[Opening Extracted data section]

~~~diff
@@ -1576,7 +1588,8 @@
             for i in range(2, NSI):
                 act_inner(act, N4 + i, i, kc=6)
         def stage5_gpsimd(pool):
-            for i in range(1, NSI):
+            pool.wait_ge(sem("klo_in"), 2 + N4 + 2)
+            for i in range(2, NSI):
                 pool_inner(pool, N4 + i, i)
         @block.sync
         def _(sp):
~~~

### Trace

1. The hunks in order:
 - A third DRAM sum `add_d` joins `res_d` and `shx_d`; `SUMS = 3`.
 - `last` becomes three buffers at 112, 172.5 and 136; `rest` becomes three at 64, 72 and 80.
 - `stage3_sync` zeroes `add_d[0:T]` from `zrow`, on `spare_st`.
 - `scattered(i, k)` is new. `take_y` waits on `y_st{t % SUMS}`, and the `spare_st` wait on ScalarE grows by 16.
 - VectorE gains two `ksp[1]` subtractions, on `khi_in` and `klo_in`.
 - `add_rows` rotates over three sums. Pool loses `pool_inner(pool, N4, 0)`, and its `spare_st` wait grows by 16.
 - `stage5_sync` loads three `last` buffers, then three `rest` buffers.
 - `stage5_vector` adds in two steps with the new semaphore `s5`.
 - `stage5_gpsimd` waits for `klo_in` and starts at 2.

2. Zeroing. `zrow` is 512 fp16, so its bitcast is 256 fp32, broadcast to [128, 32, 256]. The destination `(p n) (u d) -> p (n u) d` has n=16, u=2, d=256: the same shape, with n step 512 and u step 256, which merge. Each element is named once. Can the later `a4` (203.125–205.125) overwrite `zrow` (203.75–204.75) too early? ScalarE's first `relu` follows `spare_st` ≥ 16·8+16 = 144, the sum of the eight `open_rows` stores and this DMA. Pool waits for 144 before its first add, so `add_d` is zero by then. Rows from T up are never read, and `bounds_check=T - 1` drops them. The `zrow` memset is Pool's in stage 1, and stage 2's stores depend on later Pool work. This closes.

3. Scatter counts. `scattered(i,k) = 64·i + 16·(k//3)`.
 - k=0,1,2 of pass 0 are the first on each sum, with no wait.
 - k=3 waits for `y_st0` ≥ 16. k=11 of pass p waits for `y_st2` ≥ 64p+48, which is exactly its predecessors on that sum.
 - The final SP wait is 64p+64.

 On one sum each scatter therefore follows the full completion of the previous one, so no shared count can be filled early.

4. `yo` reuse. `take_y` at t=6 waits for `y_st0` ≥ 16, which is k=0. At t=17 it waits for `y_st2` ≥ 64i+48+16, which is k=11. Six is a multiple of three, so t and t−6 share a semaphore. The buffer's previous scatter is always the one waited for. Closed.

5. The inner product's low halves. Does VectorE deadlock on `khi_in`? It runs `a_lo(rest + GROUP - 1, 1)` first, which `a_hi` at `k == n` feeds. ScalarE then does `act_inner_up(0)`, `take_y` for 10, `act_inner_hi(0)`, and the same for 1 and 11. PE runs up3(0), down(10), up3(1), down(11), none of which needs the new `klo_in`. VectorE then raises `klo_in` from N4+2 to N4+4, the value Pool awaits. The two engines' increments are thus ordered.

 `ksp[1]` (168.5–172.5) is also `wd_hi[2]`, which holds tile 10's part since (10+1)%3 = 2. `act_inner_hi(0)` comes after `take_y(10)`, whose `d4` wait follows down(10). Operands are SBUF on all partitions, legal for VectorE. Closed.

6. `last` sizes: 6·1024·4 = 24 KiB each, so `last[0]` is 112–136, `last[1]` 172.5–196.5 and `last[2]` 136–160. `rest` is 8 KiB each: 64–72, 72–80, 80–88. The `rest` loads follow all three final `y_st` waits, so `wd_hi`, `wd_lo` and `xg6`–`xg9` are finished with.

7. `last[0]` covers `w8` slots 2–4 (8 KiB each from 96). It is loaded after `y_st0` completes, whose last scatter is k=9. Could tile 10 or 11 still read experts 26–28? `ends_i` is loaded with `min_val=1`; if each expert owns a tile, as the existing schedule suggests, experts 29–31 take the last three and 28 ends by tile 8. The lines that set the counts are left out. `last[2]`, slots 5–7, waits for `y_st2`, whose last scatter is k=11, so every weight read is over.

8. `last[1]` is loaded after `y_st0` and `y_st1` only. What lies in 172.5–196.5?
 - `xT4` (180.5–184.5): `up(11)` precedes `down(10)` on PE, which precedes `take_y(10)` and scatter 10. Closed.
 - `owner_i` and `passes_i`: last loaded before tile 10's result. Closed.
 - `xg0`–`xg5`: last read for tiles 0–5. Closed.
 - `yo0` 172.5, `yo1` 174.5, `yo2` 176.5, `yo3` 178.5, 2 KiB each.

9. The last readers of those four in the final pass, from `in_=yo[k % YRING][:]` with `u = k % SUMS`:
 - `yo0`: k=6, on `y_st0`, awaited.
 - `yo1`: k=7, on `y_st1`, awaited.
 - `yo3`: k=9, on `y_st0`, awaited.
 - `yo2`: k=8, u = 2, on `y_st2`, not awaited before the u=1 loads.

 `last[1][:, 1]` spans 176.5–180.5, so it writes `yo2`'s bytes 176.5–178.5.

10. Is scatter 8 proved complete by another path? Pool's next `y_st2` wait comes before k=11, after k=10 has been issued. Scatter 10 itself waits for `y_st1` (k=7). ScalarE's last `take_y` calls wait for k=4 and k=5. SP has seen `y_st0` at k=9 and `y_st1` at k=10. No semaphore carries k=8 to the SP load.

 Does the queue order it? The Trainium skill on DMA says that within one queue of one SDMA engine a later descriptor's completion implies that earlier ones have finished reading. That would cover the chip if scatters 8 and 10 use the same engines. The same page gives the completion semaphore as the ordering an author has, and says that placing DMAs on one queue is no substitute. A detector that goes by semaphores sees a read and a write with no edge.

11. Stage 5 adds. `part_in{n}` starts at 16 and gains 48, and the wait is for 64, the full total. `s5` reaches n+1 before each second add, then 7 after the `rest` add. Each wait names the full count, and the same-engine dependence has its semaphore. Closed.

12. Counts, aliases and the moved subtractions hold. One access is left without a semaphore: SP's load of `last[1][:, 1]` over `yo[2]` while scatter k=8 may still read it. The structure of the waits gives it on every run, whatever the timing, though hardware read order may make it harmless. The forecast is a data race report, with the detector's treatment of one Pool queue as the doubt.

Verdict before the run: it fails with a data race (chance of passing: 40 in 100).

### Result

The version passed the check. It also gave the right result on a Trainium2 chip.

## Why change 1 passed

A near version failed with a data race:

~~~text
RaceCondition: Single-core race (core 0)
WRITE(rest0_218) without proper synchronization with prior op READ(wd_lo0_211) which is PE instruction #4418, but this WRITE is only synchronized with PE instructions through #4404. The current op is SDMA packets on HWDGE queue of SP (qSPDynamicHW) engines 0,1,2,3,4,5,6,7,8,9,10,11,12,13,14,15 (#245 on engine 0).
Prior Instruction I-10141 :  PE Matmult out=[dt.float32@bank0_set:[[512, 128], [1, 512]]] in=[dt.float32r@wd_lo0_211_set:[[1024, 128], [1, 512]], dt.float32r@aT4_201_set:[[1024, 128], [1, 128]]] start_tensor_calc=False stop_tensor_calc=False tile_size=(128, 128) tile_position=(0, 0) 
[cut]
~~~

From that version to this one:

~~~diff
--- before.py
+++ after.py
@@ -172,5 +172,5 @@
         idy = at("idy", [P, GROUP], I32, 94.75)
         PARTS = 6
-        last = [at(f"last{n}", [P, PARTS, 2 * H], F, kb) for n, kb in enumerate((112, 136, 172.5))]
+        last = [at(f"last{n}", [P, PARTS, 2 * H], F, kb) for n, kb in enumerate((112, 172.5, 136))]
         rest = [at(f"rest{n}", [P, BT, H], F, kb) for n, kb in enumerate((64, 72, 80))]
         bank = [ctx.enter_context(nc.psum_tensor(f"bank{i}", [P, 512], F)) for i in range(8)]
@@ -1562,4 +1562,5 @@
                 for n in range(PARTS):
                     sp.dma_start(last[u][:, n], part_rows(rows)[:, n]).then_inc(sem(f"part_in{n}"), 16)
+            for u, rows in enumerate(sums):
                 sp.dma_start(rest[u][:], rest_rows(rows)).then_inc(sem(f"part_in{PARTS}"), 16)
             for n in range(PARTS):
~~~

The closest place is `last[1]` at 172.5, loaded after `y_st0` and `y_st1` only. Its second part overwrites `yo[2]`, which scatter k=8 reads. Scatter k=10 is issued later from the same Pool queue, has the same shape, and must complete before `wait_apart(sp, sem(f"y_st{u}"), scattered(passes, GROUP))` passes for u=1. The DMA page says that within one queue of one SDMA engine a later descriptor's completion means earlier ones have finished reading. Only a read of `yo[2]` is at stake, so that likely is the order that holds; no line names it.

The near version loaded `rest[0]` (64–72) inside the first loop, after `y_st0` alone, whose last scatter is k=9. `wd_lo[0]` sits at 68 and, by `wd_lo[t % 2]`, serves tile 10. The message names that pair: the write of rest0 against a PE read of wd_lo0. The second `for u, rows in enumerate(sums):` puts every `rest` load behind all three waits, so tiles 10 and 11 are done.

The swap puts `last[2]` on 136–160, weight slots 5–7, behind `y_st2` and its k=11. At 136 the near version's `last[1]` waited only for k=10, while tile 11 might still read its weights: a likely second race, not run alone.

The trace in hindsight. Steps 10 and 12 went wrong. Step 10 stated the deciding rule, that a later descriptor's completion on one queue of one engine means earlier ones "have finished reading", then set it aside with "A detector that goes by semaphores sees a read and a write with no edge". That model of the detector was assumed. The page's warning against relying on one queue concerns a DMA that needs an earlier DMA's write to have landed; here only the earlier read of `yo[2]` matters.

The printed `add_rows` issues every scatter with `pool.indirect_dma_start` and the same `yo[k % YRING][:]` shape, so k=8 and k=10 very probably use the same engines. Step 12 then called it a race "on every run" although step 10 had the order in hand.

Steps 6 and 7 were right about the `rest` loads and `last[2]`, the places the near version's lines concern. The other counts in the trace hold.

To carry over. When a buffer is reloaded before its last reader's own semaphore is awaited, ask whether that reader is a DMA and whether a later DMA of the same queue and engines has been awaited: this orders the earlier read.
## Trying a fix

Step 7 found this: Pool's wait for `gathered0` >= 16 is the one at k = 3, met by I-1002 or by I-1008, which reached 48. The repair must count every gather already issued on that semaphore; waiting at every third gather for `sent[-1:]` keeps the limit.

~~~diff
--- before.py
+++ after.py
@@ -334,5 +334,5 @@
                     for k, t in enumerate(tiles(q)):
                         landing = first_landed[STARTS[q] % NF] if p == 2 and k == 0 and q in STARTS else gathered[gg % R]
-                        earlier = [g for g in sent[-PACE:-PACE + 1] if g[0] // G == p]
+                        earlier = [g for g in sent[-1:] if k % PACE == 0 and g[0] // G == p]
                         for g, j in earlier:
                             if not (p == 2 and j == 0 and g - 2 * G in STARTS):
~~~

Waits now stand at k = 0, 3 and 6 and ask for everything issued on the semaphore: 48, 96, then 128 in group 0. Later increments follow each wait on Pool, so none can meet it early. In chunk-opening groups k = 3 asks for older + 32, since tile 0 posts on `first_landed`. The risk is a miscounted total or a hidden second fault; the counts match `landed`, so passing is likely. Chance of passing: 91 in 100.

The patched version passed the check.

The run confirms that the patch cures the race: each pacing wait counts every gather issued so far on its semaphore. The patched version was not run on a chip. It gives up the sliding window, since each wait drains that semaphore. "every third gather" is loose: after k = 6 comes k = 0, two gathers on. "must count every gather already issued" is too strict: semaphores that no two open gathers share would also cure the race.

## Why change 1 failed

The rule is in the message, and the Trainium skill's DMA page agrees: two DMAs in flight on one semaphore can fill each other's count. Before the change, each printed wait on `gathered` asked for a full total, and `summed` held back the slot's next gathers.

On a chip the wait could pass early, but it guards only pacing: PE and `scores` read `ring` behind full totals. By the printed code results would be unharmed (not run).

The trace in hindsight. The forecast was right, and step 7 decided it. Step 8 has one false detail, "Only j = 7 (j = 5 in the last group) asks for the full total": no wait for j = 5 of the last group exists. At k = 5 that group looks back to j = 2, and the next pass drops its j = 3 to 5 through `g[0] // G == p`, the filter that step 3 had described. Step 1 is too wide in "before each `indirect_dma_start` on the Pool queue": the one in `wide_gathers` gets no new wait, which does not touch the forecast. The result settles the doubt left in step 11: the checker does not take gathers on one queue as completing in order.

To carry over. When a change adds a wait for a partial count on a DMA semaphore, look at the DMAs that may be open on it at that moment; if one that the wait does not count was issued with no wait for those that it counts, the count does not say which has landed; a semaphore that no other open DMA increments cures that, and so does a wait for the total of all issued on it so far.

[Closing Extracted data section]

Everything from the line with "9. The last" through the line with "10. Is scatter" in the listing above must be retyped exactly, with nothing added.

9. The last readers of those four in the final pass, from `in_=yo[k % YRING][:]` with `u = k % SUMS`:
 - `yo0`: k=6, on `y_st0`, awaited.
 - `yo1`: k=7, on `y_st1`, awaited.
 - `yo3`: k=9, on `y_st0`, awaited.
 - `yo2`: k=8, u = 2, on `y_st2`, not awaited before the u=1 loads.

 `last[1][:, 1]` spans 176.5–180.5, so it writes `yo2`'s bytes 176.5–178.5.

10. Is scatter 8 proved complete by another path? Pool's next `y_st2` wait comes before k=11, after k=10 has been issued. Scatter 10 itself waits for `y_st1` (k=7). ScalarE's last `take_y` calls wait for k=4 and k=5. SP has seen `y_st0` at k=9 and `y_st1` at k=10. No semaphore carries k=8 to the SP load.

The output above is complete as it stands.